======== Dataset entries ========

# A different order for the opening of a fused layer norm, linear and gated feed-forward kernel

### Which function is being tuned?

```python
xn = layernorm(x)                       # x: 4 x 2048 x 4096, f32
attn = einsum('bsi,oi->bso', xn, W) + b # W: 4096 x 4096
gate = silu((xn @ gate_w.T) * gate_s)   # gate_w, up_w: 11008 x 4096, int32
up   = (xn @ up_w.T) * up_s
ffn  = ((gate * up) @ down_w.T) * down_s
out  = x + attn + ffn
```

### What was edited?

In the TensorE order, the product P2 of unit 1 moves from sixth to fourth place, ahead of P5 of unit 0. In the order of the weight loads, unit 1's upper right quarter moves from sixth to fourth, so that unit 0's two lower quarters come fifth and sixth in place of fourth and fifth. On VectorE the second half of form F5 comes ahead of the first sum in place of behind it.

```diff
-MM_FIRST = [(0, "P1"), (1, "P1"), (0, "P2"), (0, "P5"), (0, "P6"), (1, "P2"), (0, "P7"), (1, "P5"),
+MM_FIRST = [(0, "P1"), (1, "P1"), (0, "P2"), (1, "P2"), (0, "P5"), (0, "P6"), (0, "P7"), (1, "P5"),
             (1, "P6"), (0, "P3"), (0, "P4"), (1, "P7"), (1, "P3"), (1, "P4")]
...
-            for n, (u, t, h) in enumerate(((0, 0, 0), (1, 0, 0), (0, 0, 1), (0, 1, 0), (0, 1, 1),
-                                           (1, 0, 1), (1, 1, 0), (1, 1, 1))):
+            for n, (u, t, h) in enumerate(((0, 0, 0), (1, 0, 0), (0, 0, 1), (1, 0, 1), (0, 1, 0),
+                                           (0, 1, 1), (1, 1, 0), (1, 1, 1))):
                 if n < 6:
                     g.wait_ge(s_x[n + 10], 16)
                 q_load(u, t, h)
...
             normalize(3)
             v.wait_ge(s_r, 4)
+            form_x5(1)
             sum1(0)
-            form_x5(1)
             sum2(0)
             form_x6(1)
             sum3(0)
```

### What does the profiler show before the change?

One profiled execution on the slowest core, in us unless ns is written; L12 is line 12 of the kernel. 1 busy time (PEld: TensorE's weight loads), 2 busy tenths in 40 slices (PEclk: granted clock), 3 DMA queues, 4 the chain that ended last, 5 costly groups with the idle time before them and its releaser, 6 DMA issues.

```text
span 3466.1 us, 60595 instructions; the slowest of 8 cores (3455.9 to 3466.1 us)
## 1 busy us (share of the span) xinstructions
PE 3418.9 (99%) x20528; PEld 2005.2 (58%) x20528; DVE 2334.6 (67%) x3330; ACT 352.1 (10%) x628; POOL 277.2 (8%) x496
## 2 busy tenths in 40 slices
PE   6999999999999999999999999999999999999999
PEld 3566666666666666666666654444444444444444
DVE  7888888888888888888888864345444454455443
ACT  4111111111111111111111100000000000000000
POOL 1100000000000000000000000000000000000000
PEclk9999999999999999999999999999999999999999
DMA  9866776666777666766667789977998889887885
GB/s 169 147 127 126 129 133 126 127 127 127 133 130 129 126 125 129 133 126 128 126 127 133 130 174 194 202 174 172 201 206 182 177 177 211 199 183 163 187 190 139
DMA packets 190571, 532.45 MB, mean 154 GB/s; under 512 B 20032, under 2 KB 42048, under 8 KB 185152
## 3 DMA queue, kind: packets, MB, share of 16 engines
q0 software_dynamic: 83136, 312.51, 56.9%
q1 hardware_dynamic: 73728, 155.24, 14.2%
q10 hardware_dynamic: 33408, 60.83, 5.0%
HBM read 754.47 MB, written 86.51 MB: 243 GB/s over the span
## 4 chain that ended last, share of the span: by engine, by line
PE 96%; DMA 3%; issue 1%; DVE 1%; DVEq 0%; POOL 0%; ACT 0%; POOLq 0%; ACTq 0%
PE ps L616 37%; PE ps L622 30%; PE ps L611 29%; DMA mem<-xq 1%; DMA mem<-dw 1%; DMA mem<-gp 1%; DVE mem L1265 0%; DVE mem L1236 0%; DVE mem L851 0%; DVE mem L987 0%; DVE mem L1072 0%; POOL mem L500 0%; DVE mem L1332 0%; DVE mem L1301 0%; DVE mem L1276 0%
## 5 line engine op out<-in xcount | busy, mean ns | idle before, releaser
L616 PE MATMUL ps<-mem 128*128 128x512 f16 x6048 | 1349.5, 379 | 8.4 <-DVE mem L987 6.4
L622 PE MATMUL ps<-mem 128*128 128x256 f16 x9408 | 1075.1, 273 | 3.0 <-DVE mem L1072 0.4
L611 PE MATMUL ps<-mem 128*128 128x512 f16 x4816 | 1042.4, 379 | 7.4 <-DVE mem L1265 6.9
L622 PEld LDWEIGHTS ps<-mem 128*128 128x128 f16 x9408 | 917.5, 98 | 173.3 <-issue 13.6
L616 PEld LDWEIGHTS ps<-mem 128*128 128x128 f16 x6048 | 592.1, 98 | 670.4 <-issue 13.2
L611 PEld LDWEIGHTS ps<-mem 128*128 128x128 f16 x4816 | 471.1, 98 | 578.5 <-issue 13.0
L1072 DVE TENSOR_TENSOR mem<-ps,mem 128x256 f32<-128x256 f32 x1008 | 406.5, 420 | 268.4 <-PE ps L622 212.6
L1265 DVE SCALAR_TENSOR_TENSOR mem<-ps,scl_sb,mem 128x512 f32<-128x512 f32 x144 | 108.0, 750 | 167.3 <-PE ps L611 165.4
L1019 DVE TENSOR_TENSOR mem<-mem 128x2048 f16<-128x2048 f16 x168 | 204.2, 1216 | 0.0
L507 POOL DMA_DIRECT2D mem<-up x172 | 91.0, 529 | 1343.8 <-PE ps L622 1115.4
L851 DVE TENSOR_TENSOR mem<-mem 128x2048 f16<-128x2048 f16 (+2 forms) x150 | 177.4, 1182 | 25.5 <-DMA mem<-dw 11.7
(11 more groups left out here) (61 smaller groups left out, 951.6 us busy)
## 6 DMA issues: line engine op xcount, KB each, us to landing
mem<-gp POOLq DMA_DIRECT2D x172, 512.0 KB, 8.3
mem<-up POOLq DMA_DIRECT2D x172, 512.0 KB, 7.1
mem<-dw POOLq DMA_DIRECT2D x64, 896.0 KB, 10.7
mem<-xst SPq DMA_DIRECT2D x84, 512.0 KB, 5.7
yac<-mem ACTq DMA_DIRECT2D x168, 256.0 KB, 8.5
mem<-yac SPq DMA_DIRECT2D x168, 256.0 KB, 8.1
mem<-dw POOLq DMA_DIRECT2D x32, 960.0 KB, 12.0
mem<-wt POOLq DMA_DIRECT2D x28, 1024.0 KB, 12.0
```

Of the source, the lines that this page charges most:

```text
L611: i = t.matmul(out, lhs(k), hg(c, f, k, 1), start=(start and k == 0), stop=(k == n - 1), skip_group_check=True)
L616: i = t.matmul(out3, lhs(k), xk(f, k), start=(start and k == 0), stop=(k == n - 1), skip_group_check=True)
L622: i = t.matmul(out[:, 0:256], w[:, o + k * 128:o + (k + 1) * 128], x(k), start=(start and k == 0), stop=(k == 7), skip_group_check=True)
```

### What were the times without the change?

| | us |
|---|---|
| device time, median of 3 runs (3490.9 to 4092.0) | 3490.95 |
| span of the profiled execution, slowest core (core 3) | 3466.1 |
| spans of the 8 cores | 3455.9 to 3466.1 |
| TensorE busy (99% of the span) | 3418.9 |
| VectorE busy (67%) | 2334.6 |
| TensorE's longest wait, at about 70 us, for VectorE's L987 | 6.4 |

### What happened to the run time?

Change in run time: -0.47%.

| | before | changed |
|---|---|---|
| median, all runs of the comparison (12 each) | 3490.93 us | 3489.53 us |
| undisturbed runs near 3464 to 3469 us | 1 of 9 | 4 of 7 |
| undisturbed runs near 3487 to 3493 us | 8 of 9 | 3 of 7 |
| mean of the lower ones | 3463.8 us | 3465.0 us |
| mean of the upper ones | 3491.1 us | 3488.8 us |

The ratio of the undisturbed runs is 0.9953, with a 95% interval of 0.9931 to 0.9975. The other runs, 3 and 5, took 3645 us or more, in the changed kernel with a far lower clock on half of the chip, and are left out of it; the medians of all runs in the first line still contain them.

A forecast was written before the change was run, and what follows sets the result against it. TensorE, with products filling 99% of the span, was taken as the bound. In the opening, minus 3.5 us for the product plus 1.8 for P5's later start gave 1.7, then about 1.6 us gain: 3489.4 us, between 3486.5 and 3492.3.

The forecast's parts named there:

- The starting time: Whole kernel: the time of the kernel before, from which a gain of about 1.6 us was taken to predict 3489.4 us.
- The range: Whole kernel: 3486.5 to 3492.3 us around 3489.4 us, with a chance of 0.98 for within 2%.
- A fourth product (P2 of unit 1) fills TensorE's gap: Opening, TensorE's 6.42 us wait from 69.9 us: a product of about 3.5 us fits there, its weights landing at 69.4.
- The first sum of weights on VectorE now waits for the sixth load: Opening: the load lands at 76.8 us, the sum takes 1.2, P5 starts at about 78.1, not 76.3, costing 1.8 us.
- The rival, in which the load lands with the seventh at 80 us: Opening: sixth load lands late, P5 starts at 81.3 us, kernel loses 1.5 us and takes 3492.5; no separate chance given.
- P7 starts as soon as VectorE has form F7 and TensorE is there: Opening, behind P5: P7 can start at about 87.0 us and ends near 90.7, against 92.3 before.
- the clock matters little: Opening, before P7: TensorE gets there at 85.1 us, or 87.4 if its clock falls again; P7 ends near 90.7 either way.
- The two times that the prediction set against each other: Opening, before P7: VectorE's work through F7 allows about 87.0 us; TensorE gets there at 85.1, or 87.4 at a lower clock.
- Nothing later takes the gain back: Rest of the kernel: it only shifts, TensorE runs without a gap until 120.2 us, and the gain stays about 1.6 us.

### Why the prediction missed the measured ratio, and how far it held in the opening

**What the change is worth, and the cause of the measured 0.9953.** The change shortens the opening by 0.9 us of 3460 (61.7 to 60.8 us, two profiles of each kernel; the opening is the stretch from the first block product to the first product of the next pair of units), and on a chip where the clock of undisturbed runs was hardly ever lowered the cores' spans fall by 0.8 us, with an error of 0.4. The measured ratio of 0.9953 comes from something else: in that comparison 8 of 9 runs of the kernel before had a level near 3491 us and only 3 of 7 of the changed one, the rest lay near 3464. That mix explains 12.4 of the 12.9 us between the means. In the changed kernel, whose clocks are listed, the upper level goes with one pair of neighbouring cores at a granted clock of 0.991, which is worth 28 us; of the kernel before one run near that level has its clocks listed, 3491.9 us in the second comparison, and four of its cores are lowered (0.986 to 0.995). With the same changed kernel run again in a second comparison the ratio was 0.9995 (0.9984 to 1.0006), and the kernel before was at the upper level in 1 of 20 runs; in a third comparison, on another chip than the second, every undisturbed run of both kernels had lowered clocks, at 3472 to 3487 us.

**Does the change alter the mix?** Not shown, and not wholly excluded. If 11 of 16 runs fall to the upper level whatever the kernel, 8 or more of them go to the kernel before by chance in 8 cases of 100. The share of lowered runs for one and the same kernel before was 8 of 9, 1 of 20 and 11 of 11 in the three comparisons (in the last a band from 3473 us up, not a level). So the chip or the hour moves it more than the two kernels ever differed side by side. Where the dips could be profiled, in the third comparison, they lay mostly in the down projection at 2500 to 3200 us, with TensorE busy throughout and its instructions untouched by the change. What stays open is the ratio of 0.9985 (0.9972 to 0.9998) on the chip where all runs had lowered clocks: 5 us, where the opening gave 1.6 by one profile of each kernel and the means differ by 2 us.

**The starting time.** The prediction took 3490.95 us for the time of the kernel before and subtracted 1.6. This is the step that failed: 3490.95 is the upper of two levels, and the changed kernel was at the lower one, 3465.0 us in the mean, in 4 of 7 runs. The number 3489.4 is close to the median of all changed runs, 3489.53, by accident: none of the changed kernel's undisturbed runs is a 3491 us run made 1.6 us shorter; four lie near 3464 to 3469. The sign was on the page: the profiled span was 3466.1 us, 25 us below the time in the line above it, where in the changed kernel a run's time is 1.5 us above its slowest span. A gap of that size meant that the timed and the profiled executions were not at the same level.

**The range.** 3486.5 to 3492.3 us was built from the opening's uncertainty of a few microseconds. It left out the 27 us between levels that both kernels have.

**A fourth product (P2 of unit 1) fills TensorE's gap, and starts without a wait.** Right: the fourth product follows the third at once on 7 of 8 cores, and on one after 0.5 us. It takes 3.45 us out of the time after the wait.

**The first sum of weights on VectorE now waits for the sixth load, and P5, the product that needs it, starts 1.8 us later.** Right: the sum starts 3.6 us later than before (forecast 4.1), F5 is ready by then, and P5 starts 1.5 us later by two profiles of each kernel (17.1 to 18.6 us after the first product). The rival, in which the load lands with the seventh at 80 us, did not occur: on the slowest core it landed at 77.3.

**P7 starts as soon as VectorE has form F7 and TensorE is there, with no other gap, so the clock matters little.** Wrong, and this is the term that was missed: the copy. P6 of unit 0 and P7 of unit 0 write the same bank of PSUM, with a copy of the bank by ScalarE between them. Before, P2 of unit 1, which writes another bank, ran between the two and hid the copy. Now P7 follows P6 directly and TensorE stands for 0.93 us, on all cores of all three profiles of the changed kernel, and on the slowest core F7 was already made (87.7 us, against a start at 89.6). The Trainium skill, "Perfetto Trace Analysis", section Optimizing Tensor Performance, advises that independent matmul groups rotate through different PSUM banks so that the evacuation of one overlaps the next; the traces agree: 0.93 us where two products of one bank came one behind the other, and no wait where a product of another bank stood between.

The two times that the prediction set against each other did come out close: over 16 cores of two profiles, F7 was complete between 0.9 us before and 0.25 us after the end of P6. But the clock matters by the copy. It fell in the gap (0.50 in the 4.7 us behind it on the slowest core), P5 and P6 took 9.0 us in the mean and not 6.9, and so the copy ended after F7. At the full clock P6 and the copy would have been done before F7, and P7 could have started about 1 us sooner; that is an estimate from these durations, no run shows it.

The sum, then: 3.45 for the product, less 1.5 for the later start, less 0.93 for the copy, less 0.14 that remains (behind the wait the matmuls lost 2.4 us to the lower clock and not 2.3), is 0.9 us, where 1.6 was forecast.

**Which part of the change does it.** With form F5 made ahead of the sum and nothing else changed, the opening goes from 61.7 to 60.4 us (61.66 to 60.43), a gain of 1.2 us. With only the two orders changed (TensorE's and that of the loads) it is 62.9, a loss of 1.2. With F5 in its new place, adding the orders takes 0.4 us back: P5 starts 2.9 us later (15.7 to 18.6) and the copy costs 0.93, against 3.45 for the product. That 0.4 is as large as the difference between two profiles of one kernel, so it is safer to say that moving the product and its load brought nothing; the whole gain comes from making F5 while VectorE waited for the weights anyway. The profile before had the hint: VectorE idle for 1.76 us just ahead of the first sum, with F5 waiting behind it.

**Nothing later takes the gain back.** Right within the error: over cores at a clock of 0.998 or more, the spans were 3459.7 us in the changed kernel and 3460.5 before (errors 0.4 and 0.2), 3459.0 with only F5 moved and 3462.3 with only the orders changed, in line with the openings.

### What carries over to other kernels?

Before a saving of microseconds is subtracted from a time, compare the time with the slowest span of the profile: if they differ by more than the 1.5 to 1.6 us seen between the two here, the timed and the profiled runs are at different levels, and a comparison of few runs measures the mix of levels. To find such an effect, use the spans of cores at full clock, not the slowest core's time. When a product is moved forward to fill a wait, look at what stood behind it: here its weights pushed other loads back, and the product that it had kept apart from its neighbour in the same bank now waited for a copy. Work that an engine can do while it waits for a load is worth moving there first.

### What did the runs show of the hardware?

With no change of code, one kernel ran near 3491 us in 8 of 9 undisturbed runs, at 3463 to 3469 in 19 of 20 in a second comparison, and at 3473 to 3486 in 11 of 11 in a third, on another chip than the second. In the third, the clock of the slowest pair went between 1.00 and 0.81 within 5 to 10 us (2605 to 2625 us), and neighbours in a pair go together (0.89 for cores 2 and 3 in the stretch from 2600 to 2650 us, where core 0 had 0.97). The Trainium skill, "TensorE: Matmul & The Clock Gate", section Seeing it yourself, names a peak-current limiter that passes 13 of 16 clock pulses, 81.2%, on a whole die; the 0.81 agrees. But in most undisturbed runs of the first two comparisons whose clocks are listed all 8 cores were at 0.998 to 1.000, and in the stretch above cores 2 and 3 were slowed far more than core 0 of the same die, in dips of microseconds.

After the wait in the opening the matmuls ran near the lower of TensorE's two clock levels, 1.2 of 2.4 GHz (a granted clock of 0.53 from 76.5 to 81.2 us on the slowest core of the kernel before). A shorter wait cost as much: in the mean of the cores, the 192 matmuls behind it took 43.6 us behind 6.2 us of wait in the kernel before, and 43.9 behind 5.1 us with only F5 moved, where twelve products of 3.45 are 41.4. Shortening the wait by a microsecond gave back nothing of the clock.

========

• Problem details:
Begin at the first line of the material above. Transcribe each line exactly, ending with the line that contains "### What was edited?".

• The completed task:
# A different order for the opening of a fused layer norm, linear and gated feed-forward kernel

### Which function is being tuned?

```python
xn = layernorm(x)                       # x: 4 x 2048 x 4096, f32
attn = einsum('bsi,oi->bso', xn, W) + b # W: 4096 x 4096
gate = silu((xn @ gate_w.T) * gate_s)   # gate_w, up_w: 11008 x 4096, int32
up   = (xn @ up_w.T) * up_s
ffn  = ((gate * up) @ down_w.T) * down_s
out  = x + attn + ffn
```

### What was edited?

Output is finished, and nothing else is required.